How much value is there in reading these texts in translation? This question is from Christopher Page in our blogging dialogue, currently in its 9th week. Here's the first post from April 17th.
My answer must be that there is much value in many ways. I responded quickly in a comment. I have been thinking about the question continuously since he raised it.
It is clear that no one has Biblical Hebrew as a mother tongue. No one ever coins a word or absorbs new words into Biblical Hebrew. Effectively, we can read only in translation. Even a native Hebrew speaker today does not think like an ancient Hebrew. Words change both their sense and their usage over time - and here we are not talking centuries but millennia.
Many people have given this advice, that where possible, we should consult alternate translations. Today that is more easily done than it was in the past. Of course, we may find it threatening to question our traditional words and phrases, and it is more difficult to remember what is unfamiliar, and the music would change - and there is such a long tradition of music from the psalms.
I remember loving the psalms as I gradually learned to sing them. We memorized Psalms 84 and 85 for a choir trip to Kingston, Ontario in the 1950's when I couldn't have been more than 12.
O how amiable are thy dwellings *thou Lord of hosts!
My soul hath a desire and longing to enter into the courts of the Lord *
my heart and my flesh rejoice in the living God.
Yea, the sparrow hath found her an house, and the swallow a nest where she may lay her young *
even thy altars, O Lord of hosts, my King and my God.
Blessed are they that dwell in thy house *
they will be alway praising thee. ...
righteousness and peace have kissed each other.
Truth shall flourish out of the earth *
and righteousness hath looked down from heaven.
Yea, the Lord shall shew loving-kindness *
and our land shall give her increase.
Righteousness shall go before him *
and he shall direct his going in the way.
xdq vwlom nwqu.
vxdq mwmiim nwqf.
varxnu titn ibulh.
viwm ldrç pymiv.
But what did I know of these 5 books even after a lifetime of singing them? Selah... the stories of David (book 1+), the exile, the poems of the children of Korah, and Asaph, Ethan the Ezrahite, Jeduthun, (books 2 and 3), the massive laments, the response of what has been called the book of Moses (book 4) to the two books from the exile, the 8 acrostics and the two oracles (books 1 and 5), the patterns of worship in the Temple, the movement from exile to praise, (book 5+).
The complexity is overwhelming. As I think of school and how much we memorized, I ask myself why we didn't memorize in French and Latin as well. Imagine what we might have learned with a tri-lingual reading.

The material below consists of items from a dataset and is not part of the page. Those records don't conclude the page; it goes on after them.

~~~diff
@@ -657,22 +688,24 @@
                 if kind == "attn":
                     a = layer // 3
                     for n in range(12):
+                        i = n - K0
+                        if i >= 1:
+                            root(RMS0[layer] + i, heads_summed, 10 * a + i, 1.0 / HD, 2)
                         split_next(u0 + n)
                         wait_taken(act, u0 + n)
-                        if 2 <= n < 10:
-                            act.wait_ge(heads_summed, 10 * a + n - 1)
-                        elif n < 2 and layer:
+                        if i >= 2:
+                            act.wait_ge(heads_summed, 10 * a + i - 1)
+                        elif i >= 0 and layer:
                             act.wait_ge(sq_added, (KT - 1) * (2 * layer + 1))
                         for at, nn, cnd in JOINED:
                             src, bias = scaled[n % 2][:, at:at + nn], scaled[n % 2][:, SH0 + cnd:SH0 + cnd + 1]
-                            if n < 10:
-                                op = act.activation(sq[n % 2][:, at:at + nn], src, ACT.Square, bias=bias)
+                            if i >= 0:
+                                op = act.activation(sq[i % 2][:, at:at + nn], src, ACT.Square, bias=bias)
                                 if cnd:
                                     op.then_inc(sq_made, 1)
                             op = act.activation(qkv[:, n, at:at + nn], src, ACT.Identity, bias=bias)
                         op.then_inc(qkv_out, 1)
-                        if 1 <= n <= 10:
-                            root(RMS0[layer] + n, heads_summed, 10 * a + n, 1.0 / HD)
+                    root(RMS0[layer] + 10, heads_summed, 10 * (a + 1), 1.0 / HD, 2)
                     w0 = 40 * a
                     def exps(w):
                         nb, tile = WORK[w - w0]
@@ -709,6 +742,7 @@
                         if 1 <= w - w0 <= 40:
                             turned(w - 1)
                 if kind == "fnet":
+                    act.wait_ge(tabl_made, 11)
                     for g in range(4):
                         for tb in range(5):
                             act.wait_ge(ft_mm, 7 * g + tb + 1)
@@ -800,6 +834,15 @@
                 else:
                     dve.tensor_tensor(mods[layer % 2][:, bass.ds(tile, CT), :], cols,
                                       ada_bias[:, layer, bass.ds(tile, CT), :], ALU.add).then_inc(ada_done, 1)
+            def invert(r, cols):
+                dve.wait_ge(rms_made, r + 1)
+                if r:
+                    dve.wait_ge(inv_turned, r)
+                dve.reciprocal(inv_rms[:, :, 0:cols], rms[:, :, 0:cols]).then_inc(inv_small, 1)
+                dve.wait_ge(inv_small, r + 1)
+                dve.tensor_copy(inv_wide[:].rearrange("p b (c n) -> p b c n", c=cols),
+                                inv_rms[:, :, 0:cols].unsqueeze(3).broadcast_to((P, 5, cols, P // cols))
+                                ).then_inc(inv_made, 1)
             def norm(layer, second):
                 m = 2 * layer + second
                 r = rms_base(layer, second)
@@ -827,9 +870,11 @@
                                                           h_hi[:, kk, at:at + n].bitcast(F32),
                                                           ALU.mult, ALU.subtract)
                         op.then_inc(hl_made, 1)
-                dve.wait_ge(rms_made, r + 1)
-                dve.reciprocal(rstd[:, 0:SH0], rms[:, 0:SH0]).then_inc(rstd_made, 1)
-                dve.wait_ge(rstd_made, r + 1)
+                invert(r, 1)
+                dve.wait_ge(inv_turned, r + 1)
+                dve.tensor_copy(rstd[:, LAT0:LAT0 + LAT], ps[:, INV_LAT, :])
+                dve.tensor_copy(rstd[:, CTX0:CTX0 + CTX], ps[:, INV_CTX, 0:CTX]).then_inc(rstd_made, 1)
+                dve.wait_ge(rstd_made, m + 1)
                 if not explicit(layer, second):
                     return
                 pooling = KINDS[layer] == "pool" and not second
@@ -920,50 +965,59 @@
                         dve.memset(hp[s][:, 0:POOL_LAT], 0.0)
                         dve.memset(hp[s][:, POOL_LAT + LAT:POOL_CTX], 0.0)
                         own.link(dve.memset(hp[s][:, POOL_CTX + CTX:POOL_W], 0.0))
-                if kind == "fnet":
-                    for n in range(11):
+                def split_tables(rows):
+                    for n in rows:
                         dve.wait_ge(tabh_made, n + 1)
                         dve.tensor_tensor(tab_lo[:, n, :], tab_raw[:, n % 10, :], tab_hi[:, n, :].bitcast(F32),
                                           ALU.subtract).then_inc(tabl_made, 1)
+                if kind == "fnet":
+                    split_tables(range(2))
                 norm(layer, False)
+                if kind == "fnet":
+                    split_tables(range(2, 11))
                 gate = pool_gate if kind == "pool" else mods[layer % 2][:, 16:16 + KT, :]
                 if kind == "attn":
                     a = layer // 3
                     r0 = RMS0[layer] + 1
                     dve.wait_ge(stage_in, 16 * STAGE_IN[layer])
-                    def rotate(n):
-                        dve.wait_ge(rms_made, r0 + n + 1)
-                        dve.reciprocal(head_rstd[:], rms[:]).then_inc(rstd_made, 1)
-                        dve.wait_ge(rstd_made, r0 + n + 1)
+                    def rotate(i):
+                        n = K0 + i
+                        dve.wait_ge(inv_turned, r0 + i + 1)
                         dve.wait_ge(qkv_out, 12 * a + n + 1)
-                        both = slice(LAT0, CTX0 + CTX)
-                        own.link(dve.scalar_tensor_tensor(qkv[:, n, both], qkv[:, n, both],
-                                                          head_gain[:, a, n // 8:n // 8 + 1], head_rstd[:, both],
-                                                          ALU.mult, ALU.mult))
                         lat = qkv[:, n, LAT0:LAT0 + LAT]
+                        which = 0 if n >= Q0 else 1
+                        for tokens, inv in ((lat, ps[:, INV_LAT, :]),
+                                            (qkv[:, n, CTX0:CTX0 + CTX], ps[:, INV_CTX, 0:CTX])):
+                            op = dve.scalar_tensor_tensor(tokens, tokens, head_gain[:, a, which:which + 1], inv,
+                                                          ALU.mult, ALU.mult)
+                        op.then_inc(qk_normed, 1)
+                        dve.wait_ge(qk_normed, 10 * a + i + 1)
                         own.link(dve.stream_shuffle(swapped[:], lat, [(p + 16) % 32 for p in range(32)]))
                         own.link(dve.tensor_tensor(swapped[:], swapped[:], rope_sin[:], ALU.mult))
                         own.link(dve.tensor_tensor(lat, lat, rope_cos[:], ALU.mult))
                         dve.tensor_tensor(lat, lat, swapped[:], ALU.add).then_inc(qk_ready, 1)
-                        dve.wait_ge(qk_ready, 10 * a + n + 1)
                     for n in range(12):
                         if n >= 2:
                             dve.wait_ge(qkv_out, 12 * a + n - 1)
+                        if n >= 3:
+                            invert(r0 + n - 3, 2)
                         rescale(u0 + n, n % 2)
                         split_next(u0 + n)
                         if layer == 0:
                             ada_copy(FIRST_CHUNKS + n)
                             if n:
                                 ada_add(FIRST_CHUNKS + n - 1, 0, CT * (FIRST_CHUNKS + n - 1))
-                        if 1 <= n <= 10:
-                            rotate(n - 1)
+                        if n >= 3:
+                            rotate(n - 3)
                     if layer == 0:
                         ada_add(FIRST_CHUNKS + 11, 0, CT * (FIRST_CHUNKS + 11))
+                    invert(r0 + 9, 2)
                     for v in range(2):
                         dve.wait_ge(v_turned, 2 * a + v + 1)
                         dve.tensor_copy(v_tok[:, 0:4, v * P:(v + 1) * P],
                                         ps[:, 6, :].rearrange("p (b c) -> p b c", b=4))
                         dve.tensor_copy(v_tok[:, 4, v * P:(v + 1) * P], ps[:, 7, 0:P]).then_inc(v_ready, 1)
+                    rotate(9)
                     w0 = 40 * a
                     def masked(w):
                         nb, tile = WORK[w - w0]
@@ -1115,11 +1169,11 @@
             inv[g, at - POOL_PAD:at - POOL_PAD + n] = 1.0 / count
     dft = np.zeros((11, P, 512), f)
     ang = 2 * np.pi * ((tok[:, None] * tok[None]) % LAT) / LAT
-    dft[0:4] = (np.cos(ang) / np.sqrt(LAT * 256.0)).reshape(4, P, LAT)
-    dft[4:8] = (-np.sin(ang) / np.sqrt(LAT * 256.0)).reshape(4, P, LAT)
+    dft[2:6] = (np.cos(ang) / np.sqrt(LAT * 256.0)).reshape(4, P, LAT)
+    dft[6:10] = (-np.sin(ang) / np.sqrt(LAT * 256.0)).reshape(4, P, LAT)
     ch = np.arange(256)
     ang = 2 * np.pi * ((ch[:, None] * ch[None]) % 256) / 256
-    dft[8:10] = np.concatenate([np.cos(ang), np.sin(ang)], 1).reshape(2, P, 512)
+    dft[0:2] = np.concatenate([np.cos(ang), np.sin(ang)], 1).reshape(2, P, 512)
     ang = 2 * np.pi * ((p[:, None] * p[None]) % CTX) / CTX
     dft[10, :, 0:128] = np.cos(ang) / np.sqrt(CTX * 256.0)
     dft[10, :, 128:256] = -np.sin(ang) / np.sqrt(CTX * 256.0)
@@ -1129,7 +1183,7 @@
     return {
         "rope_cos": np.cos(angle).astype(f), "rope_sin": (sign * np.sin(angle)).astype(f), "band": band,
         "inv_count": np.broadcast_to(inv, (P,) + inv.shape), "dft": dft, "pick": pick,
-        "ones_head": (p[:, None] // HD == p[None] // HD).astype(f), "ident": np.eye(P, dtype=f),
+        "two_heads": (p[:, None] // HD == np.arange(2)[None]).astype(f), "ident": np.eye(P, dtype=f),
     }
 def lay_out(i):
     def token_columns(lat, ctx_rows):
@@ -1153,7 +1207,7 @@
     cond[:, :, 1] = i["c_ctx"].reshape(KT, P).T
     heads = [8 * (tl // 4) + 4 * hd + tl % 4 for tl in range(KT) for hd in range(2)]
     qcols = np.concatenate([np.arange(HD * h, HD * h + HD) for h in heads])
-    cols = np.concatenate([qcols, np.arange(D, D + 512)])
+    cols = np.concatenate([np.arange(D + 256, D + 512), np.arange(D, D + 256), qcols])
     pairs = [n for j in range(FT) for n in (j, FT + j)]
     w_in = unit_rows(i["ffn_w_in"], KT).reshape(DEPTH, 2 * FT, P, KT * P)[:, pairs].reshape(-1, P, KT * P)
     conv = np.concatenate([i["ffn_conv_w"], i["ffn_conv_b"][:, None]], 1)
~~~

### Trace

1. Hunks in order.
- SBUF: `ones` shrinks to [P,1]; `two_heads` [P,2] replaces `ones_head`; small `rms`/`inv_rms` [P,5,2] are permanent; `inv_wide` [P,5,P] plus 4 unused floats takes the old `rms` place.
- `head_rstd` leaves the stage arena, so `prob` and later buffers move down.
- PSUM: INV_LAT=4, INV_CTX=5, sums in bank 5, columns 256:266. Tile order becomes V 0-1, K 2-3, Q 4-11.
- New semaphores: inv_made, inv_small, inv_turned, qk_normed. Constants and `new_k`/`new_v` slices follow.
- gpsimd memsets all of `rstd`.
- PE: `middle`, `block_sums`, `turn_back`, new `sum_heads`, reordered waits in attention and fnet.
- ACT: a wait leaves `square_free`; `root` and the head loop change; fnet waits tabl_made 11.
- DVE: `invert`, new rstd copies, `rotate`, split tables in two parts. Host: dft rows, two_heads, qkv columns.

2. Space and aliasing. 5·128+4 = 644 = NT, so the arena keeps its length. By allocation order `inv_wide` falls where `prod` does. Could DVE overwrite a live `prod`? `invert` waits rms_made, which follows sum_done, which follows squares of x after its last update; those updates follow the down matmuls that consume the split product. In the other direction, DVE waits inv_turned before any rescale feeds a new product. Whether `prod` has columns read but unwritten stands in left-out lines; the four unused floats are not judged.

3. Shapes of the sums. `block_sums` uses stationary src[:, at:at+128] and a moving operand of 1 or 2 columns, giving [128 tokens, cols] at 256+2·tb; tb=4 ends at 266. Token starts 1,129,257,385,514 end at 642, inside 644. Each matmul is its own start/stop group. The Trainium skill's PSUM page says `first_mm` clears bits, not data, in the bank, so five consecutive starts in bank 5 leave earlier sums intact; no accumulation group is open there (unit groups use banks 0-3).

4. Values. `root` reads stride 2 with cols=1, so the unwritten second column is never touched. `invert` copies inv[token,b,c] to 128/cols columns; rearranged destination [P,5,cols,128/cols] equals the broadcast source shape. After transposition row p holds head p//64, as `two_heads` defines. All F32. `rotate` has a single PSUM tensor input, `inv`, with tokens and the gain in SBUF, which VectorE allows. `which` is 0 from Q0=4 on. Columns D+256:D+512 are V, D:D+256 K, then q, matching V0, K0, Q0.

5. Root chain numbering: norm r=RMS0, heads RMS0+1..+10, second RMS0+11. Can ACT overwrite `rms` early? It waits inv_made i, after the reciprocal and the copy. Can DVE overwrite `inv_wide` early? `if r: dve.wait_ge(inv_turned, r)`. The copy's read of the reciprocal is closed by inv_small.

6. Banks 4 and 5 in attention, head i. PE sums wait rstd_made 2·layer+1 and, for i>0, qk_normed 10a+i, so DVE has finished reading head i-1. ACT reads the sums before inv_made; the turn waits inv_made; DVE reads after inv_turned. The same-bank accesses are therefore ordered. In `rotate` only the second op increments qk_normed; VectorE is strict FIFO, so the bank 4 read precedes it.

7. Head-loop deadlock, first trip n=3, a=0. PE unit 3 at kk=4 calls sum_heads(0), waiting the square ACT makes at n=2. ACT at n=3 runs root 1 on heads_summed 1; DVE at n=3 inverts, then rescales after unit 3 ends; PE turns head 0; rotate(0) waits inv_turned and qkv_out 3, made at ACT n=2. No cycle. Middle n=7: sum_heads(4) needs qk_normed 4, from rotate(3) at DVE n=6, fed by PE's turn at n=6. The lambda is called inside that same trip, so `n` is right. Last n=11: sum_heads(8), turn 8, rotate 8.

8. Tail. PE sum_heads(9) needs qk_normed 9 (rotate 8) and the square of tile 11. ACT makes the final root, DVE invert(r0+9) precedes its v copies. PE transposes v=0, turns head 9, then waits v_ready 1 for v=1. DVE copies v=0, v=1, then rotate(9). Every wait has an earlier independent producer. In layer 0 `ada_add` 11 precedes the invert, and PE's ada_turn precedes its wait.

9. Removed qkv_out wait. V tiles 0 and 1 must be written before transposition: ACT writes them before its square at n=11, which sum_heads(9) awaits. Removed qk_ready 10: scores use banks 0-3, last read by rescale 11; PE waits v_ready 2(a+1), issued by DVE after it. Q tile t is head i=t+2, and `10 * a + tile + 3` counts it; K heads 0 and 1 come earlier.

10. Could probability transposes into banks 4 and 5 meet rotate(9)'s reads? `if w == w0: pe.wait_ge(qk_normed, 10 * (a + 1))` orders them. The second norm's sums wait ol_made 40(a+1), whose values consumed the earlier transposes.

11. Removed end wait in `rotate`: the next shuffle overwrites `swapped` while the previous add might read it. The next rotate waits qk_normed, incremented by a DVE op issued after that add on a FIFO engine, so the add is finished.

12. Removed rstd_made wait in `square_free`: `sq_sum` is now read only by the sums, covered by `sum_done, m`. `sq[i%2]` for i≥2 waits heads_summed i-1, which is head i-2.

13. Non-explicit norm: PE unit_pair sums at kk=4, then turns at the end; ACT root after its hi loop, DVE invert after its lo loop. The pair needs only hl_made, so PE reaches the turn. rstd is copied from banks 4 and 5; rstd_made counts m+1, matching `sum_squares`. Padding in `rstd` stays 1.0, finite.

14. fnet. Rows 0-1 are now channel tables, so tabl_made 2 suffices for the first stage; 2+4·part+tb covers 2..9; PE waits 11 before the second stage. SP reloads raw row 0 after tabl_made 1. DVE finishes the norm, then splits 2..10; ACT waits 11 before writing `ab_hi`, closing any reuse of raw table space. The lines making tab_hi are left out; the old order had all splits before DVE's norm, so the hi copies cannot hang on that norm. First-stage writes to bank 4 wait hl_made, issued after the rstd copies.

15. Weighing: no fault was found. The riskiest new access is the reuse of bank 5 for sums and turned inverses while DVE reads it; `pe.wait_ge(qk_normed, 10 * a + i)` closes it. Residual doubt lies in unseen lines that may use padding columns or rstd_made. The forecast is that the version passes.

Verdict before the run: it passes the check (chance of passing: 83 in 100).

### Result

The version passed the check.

Today, we can scan many different translations on the web at one go. As we begin Psalms 10, I thought to look at the first verse. Psalms 10 is the continuation of the acrostic of Psalms 9.
King James Version |
Why standest thou afar off, O LORD? why hidest thou thyself in times of trouble? |
Coverdale |
Why standest thou so far off, O Lord * and hidest thy face in the needful time of trouble? |
Jerusalem Bible |
Yahweh, why do you stand aside, why hide from us now the times are hard? |
Revised English Bible |
Why stand far off, Lord? Why hide away in times of trouble? |
Hebrew, the Square text, pointed, from the Leningrad Codex | לָמָ֣ה יְ֭הוָה תַּעֲמֹ֣ד בְּרָח֑וֹק תַּ֝עְלִ֗ים לְעִתּ֥וֹת בַּצָּרֽ͏ָה׃ |
SimHebrew, a partially vocalized text one for one with the unpointed text. | lmh ihvh tymod brkoq, tylim lyitot bxrh? |
Greek |
ἵνα τί κύριε ἀφέστηκας μακρόθεν ὑπερορᾷς ἐν εὐκαιρίαις ἐν θλίψει |
New English Translation of the Septuagint |
Why, O Lord, do you stand far off? Why do you overlook, at the right moment, in affliction? |
Latin |
Ut quid, Domine, recessisti longe; despicis in opportunitatibus, in tribulatione? |
French |
Pourquoi, ô Éternel, te tiens-tu loin, et te caches-tu au temps de la détresse? |
English | Other renderings. |
My translation for this 'L' verse is:
LORD why do you stand in the distance,
obscure in times of trouble?
I used Lord for the initial 'L' where I would normally let the letters of the divine name i-h-v-h stand alone or write Yahweh, a pattern I copied from the Jerusalem Bible, partly because the name can be sung. Note that I don't repeat the 'Why', because that rhetorical flourish is not there in the Hebrew.